Letter: Lubiprostone Treatment for MASLD—Gender Imbalance and Blinding Considerations

Abstract

We read with great interest the studies by El-Kassas and their colleagues [1]. This study provides valuable insights, demonstrating that Lubiprostone is well tolerated and effectively reduces liver fat content in patients with MASLD. However, we wish to highlight a few key considerations to enhance the interpretation of the findings and propose avenues for future research.

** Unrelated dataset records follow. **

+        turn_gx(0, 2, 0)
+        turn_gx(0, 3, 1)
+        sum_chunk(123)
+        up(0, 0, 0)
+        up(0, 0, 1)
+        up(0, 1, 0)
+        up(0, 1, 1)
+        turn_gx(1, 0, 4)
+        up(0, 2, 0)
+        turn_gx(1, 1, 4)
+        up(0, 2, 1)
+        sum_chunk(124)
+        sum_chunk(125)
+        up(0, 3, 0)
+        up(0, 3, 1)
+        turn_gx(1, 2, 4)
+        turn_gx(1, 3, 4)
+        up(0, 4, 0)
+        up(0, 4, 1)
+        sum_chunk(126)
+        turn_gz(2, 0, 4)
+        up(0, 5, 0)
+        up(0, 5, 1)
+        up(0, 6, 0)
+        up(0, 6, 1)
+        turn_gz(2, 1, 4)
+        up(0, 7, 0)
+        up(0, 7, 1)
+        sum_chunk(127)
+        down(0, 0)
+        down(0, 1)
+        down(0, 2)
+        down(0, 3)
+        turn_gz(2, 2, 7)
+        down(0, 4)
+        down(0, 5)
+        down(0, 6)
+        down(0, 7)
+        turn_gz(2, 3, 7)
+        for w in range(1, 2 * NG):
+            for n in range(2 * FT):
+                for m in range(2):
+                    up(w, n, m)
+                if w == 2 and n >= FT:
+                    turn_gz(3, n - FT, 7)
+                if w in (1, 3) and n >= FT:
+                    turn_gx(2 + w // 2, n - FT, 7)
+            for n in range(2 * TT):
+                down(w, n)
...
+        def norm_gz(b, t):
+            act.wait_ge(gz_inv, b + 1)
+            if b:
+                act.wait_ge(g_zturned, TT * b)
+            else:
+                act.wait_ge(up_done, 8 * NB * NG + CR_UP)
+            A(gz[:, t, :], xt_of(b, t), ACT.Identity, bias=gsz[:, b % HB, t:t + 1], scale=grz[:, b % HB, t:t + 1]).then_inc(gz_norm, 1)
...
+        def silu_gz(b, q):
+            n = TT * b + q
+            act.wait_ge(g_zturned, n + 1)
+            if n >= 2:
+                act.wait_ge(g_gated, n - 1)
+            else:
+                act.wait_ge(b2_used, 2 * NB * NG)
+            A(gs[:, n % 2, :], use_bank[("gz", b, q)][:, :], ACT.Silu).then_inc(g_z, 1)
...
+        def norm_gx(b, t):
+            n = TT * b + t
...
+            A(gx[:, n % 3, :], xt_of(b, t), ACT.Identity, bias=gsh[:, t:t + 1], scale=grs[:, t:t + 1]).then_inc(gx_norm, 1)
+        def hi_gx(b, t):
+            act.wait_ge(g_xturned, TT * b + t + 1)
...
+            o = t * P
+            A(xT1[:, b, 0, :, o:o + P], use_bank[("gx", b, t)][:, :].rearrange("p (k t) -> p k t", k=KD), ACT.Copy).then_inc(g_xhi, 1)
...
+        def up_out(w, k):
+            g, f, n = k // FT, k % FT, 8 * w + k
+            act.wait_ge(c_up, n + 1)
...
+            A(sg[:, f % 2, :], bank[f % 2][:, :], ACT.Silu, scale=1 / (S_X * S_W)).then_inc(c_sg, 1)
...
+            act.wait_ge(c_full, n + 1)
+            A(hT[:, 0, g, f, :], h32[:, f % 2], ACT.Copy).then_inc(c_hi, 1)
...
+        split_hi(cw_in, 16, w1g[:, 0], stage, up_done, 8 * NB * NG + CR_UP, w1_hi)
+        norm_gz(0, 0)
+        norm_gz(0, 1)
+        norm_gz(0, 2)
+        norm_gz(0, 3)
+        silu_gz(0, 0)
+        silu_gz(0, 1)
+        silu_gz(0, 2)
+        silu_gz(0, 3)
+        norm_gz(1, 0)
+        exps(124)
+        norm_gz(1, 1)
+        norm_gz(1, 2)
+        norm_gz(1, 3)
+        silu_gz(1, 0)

Firstly, we would like to highlight the significant gender imbalance in the study's patient population. The patient group included a disproportionately high percentage of women, with 83% in the control group and 91% in the intervention group. Additionally, the mean age of the female patients in the intervention group (43.3 ± 9.1 years) was younger than that in the control group (47.0 ± 10.2 years). This age difference aligns with the menopausal transition, increasing oestrogen level variations between pre-menopausal and peri-menopausal women. Oestrogen plays a critical role in the progression of fatty liver disease [2]. Postmenopausal women often experience a worsened clinical course of fatty liver due to the decline in oestrogen levels [2, 3]. Given the age difference between the two groups of patients in this study, oestrogen levels may have differed significantly between the intervention and control groups, which may have exaggerated the actual effects of lubiprostone. A more refined approach might include monitoring oestrogen levels as part of a broader analysis of how these hormones influence the course of MASLD and treatment outcomes.

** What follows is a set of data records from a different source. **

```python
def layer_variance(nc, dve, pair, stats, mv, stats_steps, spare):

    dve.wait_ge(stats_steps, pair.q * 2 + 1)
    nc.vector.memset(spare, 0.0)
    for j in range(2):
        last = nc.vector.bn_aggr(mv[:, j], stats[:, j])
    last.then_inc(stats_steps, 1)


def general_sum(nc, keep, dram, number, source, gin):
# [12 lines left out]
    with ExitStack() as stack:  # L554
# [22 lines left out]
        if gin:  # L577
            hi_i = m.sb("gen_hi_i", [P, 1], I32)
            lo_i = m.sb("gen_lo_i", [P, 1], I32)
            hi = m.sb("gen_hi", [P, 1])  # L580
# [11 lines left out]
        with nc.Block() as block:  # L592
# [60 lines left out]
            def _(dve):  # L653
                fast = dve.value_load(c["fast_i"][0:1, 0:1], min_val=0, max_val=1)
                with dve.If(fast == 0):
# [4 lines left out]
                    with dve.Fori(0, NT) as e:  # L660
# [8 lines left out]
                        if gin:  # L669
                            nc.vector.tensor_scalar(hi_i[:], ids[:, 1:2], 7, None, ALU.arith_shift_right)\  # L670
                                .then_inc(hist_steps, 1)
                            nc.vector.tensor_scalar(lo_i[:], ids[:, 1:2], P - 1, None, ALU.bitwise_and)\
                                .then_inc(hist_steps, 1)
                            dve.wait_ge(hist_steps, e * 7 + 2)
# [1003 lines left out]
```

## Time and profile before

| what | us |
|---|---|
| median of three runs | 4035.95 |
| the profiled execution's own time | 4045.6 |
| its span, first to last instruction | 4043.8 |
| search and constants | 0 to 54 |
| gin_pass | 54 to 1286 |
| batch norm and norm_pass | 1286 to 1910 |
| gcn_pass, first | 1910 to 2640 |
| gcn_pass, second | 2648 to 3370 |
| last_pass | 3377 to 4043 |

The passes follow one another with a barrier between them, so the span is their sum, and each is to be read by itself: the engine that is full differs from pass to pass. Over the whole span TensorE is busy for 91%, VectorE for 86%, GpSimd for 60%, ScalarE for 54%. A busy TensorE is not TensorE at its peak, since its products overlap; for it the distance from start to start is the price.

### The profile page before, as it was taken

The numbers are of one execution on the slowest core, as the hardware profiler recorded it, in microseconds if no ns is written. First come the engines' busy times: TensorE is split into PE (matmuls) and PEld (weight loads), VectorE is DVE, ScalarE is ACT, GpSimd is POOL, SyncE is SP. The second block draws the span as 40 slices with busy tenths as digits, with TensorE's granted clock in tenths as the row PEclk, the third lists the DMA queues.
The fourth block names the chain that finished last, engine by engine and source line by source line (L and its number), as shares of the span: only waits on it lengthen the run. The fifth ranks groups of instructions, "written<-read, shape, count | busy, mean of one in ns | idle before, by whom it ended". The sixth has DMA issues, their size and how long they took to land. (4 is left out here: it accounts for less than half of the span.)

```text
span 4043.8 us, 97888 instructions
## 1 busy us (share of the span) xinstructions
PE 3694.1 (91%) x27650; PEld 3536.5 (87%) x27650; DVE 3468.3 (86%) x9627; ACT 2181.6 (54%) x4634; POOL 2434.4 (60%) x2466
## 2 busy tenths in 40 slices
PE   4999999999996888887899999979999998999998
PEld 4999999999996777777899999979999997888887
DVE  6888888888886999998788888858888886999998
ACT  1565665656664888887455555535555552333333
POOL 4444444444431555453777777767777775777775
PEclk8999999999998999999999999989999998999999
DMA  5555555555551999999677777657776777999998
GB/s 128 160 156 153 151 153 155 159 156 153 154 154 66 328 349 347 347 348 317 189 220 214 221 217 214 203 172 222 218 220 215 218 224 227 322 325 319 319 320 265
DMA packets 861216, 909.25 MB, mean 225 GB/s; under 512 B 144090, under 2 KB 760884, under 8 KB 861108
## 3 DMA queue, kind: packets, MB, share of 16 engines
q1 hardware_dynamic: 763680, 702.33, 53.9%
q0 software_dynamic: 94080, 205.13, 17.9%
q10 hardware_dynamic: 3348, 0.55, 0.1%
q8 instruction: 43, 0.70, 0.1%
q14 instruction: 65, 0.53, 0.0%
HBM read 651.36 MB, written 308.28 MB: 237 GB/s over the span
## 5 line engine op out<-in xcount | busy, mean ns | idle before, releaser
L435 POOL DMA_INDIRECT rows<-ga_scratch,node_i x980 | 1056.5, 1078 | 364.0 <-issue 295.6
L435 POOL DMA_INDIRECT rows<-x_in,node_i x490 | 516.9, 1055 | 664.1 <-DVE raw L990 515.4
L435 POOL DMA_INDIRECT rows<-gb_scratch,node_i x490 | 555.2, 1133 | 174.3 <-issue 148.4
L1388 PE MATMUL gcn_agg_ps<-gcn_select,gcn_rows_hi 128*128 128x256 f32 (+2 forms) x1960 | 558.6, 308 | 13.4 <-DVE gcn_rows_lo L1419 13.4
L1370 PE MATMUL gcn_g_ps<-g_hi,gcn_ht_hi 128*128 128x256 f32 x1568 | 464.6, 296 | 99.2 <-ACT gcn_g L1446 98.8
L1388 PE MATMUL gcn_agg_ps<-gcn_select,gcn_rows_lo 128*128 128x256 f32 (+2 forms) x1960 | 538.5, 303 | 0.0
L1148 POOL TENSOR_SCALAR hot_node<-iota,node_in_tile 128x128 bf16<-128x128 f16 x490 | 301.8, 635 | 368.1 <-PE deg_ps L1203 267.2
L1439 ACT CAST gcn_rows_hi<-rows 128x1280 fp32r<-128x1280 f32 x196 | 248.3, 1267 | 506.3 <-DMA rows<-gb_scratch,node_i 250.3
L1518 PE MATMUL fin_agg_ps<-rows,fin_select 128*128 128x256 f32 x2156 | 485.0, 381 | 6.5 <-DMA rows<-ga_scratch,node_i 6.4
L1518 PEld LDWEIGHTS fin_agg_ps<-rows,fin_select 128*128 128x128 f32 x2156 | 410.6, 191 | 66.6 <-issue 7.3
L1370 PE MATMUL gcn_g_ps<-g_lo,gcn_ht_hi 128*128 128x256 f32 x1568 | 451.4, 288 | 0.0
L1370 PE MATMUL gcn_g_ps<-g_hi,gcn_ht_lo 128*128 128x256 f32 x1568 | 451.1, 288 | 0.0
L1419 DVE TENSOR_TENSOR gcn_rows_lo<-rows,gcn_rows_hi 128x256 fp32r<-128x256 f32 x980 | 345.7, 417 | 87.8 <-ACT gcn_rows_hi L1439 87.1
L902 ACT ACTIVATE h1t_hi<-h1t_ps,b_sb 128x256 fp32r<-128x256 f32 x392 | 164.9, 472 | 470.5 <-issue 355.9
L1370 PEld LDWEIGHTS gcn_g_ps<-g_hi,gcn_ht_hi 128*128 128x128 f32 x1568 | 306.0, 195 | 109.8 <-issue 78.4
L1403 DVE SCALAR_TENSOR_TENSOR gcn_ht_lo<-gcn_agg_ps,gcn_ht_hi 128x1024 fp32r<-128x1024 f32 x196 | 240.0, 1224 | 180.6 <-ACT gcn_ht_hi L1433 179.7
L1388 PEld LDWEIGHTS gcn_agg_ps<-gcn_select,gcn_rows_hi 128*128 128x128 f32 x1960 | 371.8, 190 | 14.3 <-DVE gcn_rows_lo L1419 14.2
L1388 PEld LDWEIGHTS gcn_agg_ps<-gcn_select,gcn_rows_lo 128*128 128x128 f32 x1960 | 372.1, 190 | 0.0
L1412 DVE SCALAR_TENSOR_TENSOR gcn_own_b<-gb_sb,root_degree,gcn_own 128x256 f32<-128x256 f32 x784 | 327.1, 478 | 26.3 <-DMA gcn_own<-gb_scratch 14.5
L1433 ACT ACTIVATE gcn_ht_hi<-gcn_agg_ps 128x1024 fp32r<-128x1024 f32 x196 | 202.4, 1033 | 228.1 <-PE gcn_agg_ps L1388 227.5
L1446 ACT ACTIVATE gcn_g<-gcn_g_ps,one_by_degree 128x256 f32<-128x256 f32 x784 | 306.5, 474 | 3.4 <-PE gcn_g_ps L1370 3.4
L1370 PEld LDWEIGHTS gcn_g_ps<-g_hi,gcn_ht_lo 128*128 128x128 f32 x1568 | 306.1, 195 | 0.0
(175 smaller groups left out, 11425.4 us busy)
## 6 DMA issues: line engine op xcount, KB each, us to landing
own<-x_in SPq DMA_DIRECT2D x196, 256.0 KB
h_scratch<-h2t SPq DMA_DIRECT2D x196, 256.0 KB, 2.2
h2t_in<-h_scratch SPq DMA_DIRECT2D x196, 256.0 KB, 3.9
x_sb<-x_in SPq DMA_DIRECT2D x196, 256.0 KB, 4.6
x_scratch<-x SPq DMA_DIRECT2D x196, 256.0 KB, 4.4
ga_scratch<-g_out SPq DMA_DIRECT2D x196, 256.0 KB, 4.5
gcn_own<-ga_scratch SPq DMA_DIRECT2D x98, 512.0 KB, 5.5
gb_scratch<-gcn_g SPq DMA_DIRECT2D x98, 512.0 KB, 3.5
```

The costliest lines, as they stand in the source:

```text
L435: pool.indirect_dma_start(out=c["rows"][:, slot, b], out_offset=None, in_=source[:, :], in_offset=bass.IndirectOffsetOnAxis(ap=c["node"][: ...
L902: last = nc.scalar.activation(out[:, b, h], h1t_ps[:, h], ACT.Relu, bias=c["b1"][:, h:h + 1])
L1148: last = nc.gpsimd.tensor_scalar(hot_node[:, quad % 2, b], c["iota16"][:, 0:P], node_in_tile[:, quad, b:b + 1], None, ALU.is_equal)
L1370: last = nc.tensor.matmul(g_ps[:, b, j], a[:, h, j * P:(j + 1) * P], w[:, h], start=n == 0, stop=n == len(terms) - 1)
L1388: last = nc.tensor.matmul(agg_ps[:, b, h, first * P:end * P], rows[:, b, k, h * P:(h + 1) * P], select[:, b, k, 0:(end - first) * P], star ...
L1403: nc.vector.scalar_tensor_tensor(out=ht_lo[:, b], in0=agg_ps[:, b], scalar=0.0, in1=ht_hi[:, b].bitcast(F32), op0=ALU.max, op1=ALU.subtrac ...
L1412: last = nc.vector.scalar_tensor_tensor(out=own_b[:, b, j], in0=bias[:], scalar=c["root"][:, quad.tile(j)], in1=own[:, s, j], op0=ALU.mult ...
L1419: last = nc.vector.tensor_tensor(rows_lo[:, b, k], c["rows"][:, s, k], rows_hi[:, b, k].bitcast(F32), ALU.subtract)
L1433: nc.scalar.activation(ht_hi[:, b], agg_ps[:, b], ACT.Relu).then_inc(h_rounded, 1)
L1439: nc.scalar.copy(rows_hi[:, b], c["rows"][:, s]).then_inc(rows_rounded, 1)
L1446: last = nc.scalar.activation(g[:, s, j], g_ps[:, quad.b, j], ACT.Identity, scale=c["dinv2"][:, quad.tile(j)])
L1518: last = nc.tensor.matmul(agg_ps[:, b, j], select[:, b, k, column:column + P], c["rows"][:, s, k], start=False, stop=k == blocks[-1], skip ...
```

Secondly, while we commend the authors for employing a randomised, double-blind design, we note a potential limitation related to the drug's mechanism. Lubiprostone, as a laxative, is known to have a direct effect on bowel movements [4]. In clinical practice, patients receiving laxatives are often able to infer their treatment group based on changes in gastrointestinal function, which may affect their perceptions of the drug's efficacy. Although the study reports that both the participants and caregivers were blinded to treatment allocation, the physiological response to lubiprostone may introduce a psychological bias. Therefore, in similar study designs, a dummy laxative (a drug with no physiological effect) could be introduced as a control group in the study to ensure that participants are not able to judge their group by their physiological response.

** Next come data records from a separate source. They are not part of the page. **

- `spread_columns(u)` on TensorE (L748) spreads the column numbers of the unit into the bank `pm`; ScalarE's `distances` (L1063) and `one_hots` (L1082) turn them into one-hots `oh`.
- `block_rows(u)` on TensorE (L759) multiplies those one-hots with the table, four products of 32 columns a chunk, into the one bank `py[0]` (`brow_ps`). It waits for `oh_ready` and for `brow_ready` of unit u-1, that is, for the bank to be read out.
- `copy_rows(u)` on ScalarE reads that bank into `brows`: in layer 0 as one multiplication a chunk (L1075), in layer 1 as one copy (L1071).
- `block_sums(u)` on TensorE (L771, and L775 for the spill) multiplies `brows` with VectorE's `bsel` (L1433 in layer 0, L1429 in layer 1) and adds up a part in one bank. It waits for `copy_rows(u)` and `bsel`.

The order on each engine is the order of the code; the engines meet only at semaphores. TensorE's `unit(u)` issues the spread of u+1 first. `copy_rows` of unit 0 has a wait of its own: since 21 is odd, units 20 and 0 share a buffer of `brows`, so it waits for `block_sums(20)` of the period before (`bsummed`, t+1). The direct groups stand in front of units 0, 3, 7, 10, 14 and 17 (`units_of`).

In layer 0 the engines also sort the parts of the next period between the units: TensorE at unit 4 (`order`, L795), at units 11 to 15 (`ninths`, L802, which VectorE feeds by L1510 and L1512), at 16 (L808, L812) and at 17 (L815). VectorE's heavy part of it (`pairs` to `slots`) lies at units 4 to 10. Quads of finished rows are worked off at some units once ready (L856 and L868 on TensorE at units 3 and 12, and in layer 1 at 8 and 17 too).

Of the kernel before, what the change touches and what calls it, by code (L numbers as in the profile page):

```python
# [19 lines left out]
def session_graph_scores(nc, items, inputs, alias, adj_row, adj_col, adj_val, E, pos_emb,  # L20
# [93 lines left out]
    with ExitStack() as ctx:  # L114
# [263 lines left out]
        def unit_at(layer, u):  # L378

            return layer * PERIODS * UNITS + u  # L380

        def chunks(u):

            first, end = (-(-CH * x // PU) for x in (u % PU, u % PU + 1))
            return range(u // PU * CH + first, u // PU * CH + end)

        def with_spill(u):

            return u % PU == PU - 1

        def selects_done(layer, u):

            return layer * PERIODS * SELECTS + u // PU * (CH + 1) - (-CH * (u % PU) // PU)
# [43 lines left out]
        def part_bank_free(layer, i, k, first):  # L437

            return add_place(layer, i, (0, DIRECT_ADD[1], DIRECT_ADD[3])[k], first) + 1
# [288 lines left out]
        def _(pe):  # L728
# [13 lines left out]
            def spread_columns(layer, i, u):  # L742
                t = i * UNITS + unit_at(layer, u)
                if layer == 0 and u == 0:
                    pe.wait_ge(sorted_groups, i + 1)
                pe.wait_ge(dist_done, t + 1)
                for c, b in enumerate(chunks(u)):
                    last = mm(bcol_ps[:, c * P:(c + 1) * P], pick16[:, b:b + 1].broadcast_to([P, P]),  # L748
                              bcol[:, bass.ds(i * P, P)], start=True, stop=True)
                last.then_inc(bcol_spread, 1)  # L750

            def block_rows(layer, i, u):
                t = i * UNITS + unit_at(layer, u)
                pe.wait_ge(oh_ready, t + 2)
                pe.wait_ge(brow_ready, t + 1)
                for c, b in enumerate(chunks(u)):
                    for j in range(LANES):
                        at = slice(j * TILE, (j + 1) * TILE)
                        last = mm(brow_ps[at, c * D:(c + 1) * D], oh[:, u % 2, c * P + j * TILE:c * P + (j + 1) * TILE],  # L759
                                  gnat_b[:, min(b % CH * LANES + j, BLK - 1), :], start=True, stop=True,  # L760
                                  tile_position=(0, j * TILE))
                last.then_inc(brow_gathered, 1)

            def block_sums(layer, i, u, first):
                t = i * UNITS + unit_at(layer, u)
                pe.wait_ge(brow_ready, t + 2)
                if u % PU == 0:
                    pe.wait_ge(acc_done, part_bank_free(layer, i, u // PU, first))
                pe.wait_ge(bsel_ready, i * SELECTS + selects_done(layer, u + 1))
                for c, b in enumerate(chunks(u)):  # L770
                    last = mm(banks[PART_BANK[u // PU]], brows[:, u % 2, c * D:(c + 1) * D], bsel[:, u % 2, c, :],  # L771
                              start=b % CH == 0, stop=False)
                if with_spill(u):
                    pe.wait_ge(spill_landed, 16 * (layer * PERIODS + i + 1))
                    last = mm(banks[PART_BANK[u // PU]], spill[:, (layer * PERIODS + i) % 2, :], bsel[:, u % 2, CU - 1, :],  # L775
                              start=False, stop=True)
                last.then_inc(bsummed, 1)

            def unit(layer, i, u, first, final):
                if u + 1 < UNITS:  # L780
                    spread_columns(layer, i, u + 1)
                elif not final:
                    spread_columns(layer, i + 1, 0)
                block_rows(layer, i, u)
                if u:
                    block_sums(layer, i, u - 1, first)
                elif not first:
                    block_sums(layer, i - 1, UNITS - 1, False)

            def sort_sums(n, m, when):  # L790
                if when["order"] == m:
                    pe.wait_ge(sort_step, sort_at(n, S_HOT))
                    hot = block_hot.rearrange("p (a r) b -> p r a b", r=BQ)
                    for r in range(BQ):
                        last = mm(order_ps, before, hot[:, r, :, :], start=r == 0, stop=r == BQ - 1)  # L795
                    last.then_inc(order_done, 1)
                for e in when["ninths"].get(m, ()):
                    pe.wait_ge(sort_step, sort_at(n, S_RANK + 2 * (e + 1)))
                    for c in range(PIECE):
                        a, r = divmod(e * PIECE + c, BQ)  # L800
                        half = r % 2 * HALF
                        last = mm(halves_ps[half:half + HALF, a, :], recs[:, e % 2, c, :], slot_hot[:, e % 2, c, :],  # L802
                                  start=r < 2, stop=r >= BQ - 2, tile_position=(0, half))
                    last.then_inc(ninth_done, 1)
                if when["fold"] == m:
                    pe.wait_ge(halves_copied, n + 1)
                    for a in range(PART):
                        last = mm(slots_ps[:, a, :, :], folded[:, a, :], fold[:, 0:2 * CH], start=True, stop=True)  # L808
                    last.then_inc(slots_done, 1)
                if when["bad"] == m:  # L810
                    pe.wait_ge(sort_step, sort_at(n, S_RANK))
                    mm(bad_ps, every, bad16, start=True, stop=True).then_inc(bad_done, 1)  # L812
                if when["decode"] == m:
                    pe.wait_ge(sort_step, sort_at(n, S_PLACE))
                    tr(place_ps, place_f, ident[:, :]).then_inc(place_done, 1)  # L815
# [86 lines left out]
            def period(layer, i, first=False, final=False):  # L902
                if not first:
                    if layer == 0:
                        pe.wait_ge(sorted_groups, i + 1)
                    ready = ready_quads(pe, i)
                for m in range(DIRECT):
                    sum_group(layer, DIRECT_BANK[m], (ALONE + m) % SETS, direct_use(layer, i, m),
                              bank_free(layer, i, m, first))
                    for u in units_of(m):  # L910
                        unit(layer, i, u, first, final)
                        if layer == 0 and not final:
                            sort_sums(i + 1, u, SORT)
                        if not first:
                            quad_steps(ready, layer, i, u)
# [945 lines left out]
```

Finally, it is important to acknowledge the limitations in the study's inclusion criteria. All trial participants had liver enzymes under 40, which suggests that the study focused on individuals with mild liver steatosis and without overt steatohepatitis. MASLD is a progressive, chronic disease, and its management requires a long-term approach. The safety and tolerability of lubiprostone over extended periods remain uncertain, particularly in patients with co-morbid metabolic conditions [5]. As such, we recommend that future research should consider a more diverse population with varying degrees of liver injury and metabolic dysfunction. Furthermore, extended follow-up periods are necessary to evaluate the long-term effects of lubiprostone, including potential adverse effects, drug resistance, and interactions with other therapies commonly used in the management of MASLD.